Search Engines basically use two techniques, which have some overlap. There’s “in-page” and “in-site” factors - absent from Flash sites. And there’s inbound links. Generating inbound links in a way that won’t get you banned is likely to cost you money - could be the opportunity cost of your time or the paid cost to an SEO company.

Developing a site that has in-page and in-site correct design is a one-off cost. For low competition searches, all you need is a well designed site. “Media More Engaging” is not a highly competitive search query. It should be possible to rank, quite quickly, with a well designed site.

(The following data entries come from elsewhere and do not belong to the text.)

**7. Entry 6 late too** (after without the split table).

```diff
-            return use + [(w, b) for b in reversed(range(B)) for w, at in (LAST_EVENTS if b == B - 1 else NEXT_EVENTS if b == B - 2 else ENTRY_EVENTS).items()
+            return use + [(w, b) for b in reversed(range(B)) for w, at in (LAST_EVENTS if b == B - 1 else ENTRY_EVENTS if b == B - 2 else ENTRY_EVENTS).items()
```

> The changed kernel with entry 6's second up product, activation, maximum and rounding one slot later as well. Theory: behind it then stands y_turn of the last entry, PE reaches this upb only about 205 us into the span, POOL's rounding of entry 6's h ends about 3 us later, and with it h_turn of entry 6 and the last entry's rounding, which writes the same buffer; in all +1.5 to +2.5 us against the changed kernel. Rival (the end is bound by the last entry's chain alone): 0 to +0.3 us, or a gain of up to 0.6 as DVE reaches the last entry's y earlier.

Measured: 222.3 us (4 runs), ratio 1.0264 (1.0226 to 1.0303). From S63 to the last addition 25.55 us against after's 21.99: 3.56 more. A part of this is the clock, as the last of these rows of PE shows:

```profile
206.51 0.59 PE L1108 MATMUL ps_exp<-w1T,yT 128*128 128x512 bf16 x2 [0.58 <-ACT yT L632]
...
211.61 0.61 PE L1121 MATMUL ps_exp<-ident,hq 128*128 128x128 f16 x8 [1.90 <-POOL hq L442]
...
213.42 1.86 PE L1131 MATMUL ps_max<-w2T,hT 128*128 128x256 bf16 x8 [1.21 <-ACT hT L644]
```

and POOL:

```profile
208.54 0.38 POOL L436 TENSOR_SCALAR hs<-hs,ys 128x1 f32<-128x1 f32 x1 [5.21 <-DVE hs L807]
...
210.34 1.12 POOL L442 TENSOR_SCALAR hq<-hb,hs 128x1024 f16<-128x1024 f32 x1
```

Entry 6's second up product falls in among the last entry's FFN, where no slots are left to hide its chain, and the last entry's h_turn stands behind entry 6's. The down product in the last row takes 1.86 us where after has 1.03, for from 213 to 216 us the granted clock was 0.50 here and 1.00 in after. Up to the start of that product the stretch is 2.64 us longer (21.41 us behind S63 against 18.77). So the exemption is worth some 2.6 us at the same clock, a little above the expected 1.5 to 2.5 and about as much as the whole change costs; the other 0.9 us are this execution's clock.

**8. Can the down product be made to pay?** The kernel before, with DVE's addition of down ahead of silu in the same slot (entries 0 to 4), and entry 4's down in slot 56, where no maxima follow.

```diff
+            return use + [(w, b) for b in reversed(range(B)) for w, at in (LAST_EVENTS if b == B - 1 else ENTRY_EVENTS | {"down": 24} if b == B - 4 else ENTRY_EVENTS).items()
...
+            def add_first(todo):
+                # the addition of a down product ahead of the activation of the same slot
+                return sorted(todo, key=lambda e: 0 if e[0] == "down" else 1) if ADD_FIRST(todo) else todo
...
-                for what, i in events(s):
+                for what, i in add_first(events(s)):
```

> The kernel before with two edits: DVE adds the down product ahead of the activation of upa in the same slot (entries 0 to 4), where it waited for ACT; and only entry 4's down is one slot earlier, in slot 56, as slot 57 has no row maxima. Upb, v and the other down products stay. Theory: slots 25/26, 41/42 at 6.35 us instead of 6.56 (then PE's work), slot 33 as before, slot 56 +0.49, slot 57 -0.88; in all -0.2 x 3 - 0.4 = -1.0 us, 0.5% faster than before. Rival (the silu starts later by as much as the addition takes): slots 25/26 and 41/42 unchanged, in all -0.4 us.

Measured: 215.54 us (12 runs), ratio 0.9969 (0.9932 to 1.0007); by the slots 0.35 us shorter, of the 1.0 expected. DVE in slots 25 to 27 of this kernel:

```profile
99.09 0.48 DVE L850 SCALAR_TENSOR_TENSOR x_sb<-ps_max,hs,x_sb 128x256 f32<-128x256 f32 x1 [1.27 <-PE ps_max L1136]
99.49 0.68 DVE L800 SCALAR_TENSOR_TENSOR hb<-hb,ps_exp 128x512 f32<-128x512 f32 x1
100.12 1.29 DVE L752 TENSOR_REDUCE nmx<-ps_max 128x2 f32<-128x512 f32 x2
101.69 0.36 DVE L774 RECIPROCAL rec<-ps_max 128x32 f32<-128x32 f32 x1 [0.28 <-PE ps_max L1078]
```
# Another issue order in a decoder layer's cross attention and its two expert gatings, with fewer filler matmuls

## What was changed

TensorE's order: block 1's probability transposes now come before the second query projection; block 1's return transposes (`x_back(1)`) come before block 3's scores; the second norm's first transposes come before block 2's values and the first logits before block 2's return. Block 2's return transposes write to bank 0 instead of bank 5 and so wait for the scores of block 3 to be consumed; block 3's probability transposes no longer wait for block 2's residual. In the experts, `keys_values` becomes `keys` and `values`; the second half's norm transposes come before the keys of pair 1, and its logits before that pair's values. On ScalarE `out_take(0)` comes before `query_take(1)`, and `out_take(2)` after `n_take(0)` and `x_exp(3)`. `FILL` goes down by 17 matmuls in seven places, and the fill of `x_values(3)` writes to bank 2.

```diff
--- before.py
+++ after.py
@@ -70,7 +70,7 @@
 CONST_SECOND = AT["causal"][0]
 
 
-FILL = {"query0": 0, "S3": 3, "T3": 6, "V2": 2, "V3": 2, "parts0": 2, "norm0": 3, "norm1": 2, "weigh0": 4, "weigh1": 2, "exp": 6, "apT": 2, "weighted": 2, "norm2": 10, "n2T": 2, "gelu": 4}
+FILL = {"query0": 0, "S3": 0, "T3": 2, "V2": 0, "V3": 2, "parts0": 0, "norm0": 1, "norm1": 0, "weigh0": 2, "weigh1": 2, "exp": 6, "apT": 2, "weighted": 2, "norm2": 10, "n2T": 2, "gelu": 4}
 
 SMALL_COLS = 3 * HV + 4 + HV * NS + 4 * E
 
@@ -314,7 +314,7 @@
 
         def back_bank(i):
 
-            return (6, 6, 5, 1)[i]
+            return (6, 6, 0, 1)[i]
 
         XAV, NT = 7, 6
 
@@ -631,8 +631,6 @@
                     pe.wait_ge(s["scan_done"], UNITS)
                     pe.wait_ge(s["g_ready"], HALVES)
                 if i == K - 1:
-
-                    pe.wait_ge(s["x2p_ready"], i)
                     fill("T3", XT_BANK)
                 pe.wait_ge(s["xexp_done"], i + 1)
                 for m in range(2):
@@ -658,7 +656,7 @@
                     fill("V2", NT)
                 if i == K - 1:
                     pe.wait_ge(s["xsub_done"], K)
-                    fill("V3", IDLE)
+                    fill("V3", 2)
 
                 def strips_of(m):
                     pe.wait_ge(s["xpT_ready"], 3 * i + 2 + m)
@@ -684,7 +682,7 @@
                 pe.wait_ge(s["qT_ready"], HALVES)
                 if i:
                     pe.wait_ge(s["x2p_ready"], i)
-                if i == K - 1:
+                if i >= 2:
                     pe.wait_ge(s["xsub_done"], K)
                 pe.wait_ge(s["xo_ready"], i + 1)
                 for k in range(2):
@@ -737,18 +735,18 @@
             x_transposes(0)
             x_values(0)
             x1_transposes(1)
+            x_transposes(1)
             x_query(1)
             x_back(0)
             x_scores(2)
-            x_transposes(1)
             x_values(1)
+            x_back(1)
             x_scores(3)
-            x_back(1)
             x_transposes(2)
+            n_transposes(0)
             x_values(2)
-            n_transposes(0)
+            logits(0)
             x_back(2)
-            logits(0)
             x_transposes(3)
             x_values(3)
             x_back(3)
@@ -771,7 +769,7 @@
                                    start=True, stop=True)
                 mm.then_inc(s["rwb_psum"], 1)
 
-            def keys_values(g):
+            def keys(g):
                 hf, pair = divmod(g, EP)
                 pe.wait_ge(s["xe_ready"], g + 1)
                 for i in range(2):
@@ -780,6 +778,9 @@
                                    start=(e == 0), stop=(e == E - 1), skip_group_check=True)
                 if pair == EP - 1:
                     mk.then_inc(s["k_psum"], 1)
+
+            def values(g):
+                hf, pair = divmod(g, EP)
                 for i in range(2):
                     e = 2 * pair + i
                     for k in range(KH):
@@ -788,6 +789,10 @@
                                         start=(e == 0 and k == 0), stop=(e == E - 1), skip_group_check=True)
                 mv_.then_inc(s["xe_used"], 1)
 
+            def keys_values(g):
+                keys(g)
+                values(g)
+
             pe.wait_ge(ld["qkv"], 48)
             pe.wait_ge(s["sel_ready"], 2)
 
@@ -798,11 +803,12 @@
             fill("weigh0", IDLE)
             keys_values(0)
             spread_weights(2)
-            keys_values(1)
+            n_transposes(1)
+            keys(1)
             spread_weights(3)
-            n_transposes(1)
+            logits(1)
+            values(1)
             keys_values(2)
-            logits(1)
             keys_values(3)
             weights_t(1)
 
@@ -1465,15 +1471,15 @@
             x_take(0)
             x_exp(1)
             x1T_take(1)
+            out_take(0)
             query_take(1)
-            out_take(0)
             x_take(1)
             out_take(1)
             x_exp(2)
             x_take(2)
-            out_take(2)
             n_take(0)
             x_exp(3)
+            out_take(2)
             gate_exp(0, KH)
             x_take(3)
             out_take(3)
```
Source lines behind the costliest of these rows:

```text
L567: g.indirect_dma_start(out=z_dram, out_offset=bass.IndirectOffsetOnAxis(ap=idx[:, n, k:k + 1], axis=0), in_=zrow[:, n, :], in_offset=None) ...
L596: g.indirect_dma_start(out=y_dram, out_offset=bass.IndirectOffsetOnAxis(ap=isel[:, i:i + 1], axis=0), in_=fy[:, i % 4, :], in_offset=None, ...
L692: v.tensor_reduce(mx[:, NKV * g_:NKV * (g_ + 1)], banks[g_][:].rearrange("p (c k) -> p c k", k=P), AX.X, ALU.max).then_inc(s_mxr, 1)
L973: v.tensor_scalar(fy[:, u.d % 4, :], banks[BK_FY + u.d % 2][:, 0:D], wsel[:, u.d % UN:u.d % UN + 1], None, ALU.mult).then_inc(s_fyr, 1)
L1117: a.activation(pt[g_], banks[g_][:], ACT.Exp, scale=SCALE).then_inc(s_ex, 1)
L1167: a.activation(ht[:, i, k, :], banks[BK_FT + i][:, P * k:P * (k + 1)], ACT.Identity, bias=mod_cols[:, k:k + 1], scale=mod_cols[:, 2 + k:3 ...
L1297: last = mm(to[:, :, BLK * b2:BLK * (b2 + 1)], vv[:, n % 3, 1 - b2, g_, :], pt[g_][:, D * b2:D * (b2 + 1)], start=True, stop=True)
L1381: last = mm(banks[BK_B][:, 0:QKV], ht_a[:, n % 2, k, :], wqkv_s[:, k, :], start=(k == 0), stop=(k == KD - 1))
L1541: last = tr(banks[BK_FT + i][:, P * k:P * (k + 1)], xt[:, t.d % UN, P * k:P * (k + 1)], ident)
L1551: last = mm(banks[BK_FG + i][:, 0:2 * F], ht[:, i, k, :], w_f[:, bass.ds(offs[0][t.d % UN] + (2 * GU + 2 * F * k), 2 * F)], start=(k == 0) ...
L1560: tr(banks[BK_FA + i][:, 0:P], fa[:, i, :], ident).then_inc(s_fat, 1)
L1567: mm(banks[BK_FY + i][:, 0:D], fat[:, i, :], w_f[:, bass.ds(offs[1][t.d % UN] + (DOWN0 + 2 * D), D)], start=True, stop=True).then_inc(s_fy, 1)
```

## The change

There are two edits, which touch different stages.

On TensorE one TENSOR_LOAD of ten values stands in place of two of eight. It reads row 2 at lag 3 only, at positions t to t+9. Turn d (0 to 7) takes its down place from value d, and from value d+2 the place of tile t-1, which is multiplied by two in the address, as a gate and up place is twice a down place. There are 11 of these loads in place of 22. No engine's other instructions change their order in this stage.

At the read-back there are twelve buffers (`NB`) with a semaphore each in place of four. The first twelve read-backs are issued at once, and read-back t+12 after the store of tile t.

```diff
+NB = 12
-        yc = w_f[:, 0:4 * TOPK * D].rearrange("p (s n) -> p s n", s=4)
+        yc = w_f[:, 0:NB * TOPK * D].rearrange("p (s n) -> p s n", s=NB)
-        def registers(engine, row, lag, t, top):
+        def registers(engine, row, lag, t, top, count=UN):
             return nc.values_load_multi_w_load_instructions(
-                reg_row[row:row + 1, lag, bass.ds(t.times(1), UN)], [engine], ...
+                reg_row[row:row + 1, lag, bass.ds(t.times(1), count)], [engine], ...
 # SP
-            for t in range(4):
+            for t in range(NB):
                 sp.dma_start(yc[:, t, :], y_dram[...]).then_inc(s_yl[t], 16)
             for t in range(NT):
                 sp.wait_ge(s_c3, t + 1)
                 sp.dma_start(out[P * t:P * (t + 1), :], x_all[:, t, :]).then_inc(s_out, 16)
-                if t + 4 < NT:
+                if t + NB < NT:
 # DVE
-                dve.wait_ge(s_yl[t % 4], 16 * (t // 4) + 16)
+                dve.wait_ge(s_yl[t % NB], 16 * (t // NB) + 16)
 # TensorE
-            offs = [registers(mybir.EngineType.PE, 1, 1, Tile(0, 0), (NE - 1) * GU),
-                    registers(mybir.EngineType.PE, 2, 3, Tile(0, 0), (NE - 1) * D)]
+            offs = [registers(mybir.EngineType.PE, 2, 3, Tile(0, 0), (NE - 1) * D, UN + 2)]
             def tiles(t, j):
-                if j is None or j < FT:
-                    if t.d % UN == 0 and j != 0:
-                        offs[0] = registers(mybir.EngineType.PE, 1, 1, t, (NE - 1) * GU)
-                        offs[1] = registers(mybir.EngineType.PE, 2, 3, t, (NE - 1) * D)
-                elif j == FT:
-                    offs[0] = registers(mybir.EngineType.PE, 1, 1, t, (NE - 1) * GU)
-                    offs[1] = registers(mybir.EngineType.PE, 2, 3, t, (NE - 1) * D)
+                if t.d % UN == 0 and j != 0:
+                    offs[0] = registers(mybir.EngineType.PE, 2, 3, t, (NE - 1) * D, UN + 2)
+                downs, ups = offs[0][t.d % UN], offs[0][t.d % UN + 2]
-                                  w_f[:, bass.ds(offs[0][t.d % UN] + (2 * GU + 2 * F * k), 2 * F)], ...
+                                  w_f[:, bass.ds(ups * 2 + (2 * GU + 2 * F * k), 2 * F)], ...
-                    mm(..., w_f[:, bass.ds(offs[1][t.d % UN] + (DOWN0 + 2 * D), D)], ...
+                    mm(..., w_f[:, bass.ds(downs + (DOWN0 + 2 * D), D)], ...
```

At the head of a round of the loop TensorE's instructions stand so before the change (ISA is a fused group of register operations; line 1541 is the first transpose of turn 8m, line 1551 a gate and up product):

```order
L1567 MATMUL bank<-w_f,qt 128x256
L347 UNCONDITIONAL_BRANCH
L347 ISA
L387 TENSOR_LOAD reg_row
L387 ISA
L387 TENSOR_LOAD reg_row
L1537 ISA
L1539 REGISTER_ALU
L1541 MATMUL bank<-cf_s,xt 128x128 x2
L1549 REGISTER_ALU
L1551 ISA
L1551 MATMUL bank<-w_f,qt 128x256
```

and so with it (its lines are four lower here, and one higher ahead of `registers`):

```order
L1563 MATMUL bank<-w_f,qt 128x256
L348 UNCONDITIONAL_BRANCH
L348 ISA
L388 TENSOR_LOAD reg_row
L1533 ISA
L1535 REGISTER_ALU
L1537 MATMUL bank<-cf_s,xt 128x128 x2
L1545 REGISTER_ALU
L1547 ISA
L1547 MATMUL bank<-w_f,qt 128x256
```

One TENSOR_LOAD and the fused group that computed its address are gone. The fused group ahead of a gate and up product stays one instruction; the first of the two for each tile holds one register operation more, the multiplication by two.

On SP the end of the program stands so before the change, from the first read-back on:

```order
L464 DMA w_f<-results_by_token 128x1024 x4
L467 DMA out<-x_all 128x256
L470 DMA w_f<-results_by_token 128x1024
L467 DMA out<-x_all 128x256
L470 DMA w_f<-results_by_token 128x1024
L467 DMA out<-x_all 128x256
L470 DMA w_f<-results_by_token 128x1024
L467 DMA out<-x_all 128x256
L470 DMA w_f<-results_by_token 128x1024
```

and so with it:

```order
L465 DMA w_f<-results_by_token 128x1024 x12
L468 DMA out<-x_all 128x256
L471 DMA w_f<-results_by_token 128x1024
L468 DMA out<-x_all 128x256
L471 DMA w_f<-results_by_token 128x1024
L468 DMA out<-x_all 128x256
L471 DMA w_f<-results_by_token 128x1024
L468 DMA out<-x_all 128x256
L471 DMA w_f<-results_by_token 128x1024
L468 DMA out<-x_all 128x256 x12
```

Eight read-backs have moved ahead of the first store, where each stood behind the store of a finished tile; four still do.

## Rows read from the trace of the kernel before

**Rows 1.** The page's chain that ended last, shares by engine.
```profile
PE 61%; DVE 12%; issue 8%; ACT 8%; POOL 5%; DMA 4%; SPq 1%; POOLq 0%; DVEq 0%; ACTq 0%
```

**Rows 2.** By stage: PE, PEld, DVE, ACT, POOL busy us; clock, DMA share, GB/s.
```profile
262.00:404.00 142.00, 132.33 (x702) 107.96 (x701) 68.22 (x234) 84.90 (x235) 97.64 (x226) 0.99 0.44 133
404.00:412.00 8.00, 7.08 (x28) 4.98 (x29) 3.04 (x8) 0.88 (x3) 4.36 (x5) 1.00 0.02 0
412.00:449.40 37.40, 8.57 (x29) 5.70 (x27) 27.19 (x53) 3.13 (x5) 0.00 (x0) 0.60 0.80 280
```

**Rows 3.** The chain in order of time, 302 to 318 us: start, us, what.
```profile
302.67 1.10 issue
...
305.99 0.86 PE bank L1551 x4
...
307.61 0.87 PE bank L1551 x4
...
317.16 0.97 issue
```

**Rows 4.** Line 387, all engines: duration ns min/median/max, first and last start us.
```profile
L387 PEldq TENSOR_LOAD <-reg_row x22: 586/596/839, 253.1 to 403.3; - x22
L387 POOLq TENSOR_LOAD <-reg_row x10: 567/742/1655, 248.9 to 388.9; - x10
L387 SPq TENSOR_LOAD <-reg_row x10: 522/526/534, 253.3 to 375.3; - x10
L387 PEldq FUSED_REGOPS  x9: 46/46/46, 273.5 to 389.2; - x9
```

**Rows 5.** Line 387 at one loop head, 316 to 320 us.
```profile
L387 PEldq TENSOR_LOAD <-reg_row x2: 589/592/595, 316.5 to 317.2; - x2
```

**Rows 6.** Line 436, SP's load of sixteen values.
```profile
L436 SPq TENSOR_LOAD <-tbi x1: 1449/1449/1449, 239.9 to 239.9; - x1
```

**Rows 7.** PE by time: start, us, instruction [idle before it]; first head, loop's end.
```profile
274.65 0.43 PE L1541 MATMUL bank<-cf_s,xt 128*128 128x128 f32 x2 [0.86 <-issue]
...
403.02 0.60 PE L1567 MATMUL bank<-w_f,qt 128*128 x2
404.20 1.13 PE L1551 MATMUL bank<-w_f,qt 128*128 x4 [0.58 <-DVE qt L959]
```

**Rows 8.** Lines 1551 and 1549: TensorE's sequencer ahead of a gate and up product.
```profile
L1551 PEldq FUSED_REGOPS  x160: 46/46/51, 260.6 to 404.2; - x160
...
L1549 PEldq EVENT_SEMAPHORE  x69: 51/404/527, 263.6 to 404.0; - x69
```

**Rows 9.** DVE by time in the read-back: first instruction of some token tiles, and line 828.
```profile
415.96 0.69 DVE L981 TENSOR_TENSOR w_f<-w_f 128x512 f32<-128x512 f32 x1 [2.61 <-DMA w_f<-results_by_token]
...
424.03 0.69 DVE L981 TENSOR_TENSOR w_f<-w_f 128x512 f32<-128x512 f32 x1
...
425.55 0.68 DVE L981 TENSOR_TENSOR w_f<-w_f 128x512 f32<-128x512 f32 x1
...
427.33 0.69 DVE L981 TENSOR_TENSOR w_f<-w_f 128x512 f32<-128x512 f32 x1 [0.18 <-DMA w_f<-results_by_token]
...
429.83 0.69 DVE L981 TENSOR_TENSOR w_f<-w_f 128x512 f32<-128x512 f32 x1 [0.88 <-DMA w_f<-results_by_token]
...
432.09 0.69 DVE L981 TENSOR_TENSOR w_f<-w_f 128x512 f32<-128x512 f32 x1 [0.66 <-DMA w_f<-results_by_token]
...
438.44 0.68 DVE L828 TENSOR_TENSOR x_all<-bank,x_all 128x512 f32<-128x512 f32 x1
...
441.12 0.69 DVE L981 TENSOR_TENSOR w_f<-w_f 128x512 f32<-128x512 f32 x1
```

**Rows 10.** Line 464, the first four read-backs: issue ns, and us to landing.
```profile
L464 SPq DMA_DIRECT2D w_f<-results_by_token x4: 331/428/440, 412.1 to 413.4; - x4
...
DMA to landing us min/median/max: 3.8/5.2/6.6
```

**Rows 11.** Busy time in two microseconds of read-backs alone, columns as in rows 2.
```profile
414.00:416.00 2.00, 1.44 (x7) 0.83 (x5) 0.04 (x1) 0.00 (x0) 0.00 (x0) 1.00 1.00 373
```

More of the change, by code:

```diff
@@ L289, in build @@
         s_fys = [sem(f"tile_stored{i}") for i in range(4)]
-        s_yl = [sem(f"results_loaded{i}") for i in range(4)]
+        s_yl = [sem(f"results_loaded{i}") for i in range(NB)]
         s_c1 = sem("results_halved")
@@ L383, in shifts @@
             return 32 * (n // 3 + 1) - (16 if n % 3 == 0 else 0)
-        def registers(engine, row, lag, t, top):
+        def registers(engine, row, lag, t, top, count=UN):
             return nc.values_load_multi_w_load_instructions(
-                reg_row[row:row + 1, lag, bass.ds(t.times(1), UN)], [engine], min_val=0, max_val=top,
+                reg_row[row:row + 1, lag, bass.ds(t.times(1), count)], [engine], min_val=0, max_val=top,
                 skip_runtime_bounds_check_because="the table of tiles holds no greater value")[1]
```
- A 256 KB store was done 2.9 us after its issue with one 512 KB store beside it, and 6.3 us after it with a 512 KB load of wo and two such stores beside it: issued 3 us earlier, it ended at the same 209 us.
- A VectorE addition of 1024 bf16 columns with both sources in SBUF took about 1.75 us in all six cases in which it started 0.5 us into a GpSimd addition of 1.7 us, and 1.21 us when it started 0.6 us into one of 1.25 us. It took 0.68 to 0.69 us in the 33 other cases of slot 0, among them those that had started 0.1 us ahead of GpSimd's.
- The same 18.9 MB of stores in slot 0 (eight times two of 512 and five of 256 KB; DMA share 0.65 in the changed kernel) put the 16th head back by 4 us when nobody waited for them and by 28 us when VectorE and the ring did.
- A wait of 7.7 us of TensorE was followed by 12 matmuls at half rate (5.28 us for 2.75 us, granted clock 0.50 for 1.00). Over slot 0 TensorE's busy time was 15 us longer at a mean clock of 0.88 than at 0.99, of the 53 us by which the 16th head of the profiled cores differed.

We look for strategies that result in other people voluntarily linking, resulting in varied text and a more robust rank in the face of search engine ranking system variations - in other words, generating unique and informative content that stimulates a community of interest. The main search engines now have staff and processes in place that look for suspicious links. So some reciprocal links don’t hurt, but a lot, suddenly, will be a problem. Reciprocal links appear to count for less than purely inbound links, with unique text embedded in a contextually relevant page, and possibly less than outbound links to relevant contextually related sites.

Most small businesses are best off with a properly designed site, and a strategy that will have other sites voluntarily linking, as a free activity. It’ll be cheaper to set up, cheaper to run and achieves better and more stable results than someone who relies on the latest fads for link farming.

How can we be so rude?

We conduct search engine optimization audits for web sites. We have large and small clients who’ll attest to our skills in identifying what works and what doesn’t.

Flash can be used effectively but not when you use it to build the whole site, unless you expect visitors to arrive as a result of other activity - such as offline press and news. Leading SME’s to consider a Flash site as normal will result in their incurring extra fees to correct a problem that was caused at the design stage.

I might try to reproduce the IAB microsite, as a properly designed, usable, accessible site - if I hadn’t got so many clients waiting for various activities, I’d have done it by now. It isn’t hard. Really.

Updates

Minor text tweak for flow, just before a link added to the informative Matt Cutts’ Blog.

IAB’s “SmartBrief” for Dec 6th carried an item about the UN report on accessibility failures on websites. An amusing follow up by the IAB, there.

See recent Precision Marketing article on why marketers need to design for inclusivity. That means not just the words but the site and technologies, too. Learn the lessons of Boo…

"SME’s Failed by IAB “Media More Engaging”" was published on December 4th, 2006 and is listed in marketing, internet strategy, SEO.